When encrypting superframes, the uncompressed headers of the displayed frame, the uncompressed headers for all altref frames, and the superframe header MUST be clear. The encrypted bytes of each frame within the superframe MUST be block-aligned so that the counter state can be computed for each frame within the superframe.

Figure #3

Figure 3: Sample-based VP9 encryption with clear uncompressed header

Codecs Parameter String

DASH and other applications require defined values for the 'Codecs' parameter specified in RFC-6381 for ISO Media tracks. The codecs parameter string for the VP codec family is as follows:

<sample entry 4CC>.<profile>.<level>.<bitDepth>.<chromaSubsampling>.
<colourPrimaries>.<transferCharacteristics>.<matrixCoefficients>.
<videoFullRangeFlag>

All parameter values are expressed as double-digit decimals. Their semantics are explained in the VPCodecConfigurationBox Semantics section above.
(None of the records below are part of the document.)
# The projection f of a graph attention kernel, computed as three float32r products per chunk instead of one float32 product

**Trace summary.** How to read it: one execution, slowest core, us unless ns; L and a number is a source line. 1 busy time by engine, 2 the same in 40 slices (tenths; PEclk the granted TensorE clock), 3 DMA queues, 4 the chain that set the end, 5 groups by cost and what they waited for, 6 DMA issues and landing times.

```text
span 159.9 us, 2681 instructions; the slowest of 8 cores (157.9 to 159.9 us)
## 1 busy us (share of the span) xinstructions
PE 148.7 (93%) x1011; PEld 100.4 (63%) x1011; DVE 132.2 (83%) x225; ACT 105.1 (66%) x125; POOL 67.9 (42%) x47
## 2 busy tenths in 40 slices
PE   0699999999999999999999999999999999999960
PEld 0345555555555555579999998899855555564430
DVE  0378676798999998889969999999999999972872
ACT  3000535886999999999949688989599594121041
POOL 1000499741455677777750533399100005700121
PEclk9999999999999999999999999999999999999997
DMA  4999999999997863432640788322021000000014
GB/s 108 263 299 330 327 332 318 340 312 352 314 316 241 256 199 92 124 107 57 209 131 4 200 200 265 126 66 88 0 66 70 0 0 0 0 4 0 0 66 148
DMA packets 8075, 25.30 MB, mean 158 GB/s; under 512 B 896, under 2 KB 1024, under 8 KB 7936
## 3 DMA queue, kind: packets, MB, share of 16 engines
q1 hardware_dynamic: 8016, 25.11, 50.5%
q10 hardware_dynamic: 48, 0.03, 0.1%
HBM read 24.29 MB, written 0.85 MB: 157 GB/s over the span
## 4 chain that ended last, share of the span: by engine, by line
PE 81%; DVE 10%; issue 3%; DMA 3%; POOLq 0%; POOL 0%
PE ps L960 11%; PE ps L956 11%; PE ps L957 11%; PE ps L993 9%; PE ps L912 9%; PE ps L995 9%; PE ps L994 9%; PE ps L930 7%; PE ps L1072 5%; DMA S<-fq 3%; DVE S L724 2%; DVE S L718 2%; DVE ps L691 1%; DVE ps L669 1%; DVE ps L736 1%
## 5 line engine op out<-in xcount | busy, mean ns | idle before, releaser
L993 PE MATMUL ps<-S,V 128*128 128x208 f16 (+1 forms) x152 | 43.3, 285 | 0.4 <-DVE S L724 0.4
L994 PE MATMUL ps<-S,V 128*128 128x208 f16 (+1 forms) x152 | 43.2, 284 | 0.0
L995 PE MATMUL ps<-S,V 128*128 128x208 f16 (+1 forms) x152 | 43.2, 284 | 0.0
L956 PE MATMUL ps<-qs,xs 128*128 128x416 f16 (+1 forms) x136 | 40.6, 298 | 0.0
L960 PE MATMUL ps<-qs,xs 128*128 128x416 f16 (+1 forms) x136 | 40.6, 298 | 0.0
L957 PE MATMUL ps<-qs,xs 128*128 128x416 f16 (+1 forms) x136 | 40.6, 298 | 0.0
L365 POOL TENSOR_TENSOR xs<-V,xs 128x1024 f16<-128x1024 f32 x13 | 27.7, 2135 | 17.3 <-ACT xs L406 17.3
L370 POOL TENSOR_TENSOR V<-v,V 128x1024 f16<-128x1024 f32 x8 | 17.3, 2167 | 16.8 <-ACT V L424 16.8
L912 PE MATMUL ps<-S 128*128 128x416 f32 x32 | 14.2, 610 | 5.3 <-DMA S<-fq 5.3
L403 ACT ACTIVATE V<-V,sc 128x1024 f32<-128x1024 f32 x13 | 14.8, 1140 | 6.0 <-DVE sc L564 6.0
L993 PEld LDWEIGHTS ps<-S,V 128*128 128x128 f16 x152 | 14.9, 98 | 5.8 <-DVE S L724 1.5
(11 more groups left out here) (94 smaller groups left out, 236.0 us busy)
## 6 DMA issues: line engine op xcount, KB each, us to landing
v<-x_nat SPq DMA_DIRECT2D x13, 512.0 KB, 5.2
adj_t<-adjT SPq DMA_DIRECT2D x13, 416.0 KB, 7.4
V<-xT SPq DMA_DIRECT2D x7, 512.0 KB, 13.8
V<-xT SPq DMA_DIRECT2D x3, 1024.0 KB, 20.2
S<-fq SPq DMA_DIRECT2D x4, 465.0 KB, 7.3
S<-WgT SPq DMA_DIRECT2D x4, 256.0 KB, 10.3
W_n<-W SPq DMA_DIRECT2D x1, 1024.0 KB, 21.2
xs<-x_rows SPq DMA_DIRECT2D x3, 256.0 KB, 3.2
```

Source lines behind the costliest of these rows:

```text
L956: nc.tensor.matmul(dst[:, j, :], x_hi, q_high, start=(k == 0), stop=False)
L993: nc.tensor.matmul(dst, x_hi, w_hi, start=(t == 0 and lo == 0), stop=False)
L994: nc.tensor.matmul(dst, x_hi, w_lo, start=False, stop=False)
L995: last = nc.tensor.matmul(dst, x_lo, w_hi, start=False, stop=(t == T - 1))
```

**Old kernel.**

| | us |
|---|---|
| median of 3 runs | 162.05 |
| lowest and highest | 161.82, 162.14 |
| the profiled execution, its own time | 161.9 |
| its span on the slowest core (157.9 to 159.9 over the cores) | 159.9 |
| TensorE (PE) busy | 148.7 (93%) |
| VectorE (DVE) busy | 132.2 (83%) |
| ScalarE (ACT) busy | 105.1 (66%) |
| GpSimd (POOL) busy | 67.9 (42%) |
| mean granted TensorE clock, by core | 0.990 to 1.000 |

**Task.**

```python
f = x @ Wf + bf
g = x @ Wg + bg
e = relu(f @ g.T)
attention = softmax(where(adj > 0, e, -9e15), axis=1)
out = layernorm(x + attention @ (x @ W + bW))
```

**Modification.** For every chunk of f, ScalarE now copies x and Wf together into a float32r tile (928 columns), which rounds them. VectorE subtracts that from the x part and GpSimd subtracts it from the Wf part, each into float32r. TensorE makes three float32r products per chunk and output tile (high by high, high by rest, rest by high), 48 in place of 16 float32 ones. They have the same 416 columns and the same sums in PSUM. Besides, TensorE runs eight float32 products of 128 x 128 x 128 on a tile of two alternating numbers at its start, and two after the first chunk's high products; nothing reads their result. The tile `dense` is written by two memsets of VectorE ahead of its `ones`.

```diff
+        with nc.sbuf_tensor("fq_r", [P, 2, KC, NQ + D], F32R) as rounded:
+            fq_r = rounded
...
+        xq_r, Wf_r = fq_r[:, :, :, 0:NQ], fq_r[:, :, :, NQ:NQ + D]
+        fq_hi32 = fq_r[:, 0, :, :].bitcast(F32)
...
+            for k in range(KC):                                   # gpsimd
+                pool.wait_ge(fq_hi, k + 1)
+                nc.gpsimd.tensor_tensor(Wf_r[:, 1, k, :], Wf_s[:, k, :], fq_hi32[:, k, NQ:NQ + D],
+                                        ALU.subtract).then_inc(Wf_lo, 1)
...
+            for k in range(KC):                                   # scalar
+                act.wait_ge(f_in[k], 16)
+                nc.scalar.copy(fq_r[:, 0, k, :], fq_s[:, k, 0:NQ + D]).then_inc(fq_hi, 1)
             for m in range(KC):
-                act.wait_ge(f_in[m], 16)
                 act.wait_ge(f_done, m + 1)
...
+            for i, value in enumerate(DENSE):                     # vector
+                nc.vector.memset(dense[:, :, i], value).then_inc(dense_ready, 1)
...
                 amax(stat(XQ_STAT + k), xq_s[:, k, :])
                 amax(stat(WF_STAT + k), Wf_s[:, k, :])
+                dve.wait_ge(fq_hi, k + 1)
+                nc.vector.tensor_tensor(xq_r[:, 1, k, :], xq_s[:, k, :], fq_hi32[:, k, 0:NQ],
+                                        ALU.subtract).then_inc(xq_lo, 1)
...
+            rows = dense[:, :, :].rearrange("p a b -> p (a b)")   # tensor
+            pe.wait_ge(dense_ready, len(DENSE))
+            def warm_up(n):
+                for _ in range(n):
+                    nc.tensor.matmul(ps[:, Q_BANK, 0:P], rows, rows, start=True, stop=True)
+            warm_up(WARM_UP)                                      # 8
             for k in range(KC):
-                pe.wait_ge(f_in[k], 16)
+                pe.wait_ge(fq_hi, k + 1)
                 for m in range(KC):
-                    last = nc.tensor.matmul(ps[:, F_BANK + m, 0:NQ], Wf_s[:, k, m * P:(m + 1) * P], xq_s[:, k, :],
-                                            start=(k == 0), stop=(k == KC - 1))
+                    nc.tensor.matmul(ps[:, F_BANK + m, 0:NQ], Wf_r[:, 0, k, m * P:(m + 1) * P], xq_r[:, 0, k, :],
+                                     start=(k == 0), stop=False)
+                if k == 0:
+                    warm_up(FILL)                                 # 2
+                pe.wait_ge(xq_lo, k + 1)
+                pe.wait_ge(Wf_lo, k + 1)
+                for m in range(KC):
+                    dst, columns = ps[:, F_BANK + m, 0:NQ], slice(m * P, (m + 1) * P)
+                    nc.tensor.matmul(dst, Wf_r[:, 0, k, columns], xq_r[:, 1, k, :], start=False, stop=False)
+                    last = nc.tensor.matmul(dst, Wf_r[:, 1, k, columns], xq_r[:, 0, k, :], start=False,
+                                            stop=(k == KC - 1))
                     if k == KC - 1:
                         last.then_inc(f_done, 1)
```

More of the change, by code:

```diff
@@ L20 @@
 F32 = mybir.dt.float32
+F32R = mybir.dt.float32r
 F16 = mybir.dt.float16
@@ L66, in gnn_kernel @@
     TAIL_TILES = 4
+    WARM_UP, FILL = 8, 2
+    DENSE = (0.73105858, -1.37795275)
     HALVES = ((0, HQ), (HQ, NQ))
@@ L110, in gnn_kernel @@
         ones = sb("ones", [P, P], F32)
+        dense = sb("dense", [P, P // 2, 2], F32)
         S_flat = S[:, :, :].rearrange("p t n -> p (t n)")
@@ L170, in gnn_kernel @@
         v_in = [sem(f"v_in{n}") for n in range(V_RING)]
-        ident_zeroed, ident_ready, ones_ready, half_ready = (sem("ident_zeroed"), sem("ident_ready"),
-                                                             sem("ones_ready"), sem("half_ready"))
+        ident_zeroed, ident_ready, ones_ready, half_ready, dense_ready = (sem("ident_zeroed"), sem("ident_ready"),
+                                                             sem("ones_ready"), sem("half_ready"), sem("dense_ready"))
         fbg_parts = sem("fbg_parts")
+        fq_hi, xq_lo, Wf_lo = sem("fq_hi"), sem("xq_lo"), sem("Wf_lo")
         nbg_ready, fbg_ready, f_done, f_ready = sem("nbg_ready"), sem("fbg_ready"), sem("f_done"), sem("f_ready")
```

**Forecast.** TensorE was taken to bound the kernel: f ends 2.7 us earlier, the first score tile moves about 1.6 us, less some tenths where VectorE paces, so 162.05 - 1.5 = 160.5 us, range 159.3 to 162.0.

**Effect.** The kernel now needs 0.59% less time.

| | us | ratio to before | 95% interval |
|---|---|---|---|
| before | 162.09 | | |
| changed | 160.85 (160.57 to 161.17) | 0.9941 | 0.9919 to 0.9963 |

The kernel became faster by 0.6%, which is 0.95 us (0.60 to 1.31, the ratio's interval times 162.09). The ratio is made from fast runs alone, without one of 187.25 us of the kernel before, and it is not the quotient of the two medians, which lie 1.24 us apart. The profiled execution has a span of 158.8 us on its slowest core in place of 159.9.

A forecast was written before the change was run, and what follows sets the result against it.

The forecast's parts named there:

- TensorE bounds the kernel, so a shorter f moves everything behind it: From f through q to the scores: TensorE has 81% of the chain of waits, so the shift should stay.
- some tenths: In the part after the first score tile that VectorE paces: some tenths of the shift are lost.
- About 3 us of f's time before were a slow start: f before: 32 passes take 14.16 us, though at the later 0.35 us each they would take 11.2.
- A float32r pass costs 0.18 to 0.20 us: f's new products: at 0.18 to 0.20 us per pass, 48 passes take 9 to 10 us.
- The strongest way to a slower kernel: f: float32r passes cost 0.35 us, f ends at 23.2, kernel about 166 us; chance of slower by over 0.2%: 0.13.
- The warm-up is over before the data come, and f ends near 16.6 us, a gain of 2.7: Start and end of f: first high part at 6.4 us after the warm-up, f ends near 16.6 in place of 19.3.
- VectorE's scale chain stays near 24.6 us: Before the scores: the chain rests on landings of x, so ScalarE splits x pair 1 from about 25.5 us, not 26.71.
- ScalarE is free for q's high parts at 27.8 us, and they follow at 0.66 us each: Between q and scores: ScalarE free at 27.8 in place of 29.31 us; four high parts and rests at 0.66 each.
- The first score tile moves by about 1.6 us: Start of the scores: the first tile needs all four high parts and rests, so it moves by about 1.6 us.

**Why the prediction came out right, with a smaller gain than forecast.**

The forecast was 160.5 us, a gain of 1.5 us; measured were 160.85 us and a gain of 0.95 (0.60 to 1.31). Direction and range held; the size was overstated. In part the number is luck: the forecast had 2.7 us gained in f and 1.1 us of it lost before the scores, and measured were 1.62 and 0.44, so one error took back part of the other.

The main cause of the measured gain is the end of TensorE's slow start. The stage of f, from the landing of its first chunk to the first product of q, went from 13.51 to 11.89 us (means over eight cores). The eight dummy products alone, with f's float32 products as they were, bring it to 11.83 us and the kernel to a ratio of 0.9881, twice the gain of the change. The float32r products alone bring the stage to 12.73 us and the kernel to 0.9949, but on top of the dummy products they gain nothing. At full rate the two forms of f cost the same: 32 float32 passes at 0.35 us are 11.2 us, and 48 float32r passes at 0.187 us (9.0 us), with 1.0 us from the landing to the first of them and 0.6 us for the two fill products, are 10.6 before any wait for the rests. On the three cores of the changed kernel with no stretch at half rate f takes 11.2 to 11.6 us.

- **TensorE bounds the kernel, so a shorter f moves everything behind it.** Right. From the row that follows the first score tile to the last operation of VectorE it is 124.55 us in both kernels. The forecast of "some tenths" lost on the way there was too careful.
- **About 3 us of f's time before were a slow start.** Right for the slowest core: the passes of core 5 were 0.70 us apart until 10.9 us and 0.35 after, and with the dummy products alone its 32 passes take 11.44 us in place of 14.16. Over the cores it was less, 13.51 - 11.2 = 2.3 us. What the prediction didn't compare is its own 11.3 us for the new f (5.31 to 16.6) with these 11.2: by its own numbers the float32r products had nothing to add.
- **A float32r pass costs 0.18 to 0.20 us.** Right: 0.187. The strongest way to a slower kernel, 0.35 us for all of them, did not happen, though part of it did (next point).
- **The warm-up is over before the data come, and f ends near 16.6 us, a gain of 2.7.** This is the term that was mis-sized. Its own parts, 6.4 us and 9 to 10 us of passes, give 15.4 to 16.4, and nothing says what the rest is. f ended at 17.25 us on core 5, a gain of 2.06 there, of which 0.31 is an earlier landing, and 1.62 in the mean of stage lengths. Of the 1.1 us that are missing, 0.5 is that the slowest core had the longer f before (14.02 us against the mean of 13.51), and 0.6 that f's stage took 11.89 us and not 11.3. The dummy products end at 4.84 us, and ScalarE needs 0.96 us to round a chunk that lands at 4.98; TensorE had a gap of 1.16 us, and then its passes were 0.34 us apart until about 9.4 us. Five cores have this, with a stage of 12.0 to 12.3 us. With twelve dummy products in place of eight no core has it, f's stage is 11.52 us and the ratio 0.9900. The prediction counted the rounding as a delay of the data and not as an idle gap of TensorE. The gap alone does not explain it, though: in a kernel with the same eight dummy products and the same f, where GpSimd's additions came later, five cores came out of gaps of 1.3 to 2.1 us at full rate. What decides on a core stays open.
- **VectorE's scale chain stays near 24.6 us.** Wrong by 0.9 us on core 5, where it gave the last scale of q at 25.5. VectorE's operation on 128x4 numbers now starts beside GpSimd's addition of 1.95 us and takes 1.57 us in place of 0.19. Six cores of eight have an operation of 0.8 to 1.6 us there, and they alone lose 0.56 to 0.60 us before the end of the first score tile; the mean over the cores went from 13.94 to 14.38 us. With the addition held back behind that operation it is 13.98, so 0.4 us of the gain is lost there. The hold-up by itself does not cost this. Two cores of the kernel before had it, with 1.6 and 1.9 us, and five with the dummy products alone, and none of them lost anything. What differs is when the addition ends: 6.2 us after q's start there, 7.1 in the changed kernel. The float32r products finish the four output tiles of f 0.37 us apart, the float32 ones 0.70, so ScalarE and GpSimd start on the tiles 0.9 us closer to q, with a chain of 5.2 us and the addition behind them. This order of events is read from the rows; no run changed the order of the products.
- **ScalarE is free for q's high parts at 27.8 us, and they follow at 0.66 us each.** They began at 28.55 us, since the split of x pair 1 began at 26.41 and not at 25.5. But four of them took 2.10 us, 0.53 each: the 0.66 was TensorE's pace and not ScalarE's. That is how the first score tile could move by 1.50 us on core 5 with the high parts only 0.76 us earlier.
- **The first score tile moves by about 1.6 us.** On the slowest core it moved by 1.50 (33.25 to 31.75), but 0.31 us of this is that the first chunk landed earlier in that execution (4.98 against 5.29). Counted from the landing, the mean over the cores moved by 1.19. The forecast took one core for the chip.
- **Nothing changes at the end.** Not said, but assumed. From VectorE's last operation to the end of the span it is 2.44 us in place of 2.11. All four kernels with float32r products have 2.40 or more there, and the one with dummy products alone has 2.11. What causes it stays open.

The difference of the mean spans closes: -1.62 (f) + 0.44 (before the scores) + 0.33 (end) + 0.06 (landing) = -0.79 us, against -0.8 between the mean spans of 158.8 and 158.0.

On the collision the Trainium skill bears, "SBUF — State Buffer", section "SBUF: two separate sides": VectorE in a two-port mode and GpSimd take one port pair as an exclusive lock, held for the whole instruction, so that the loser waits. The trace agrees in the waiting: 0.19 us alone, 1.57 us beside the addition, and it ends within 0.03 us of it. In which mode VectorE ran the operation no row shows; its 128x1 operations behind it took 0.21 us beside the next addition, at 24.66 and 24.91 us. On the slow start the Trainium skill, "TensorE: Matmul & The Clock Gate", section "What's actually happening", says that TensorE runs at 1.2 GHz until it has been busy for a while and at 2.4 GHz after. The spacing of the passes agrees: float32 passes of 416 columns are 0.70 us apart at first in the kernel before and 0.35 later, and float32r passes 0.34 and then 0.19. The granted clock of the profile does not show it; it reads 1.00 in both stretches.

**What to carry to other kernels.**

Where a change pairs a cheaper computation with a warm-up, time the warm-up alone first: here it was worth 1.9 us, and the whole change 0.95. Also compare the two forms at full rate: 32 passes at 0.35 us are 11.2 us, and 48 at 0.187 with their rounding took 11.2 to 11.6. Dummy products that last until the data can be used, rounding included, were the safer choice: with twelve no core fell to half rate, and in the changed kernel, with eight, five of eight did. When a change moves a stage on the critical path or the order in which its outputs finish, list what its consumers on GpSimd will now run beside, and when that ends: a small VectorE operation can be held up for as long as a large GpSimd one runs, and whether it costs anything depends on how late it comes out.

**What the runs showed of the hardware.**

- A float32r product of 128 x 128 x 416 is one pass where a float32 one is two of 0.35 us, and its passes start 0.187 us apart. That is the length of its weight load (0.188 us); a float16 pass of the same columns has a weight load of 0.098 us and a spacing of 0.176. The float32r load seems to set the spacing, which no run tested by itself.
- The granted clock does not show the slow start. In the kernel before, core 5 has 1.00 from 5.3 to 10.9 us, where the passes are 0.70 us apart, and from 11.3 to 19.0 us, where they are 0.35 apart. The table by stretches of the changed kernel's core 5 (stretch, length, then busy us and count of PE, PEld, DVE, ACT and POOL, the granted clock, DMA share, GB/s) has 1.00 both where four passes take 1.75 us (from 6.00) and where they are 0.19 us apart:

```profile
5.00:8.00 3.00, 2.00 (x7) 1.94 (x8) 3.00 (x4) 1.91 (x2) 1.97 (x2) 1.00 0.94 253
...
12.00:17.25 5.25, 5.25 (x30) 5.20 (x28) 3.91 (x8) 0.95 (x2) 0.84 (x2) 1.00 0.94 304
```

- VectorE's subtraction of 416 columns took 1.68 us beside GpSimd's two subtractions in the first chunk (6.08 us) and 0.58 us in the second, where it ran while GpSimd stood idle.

For example, codecs="vp09.02.10.10.01.09.16.09.01" represents VP9 profile 2, level 1, 10-bit YUV content, with 4:2:0 chroma subsampling, ITU-R BT.2020 primaries, ST 2084 EOTF, ITU-R BT.2020 non-constant luminance color matrix, and full-range chroma/luma encoding.

Mandatory Fields

sample entry 4CC, profile, level, and bitDepth are all mandatory fields. If any of these fields are empty, or not within their allowed range, the processing device SHALL treat it as an error.

Optional Fields

colourPrimaries, transferCharacteristics, matrixCoefficients, videoFullRangeFlag, and chromaSubsampling are OPTIONAL, mutually inclusive (all or none) fields. If not specified then the processing device MUST use the values listed in the table below as defaults when deciding if the device is able to decode and potentially render the video.

Field Default Value
chromaSubsampling 1 (4:2:0 colocated with luma (0,0))
colourPrimaries 1 (ITU-R BT.709)
transferCharacteristics 1 (ITU-R BT.709)
matrixCoefficients 1 (ITU-R BT.709)
videoFullRangeFlag 0 (legal range)

The string codecs="vp09.00.41.08" in this case would represent VP9 profile 0, level 4.1, 8-bit YUV content with 4:2:0 chroma subsampling, ITU-R BT.709 color primaries, transfer function and matrix coefficients, and luma/chroma encoded in the "legal" range.


Footnotes

  1. VP9 Bitstream and Decoding Process Specification

  2. A model for carriage of VP8 ALTREF frames may be considered for a future version of this specification.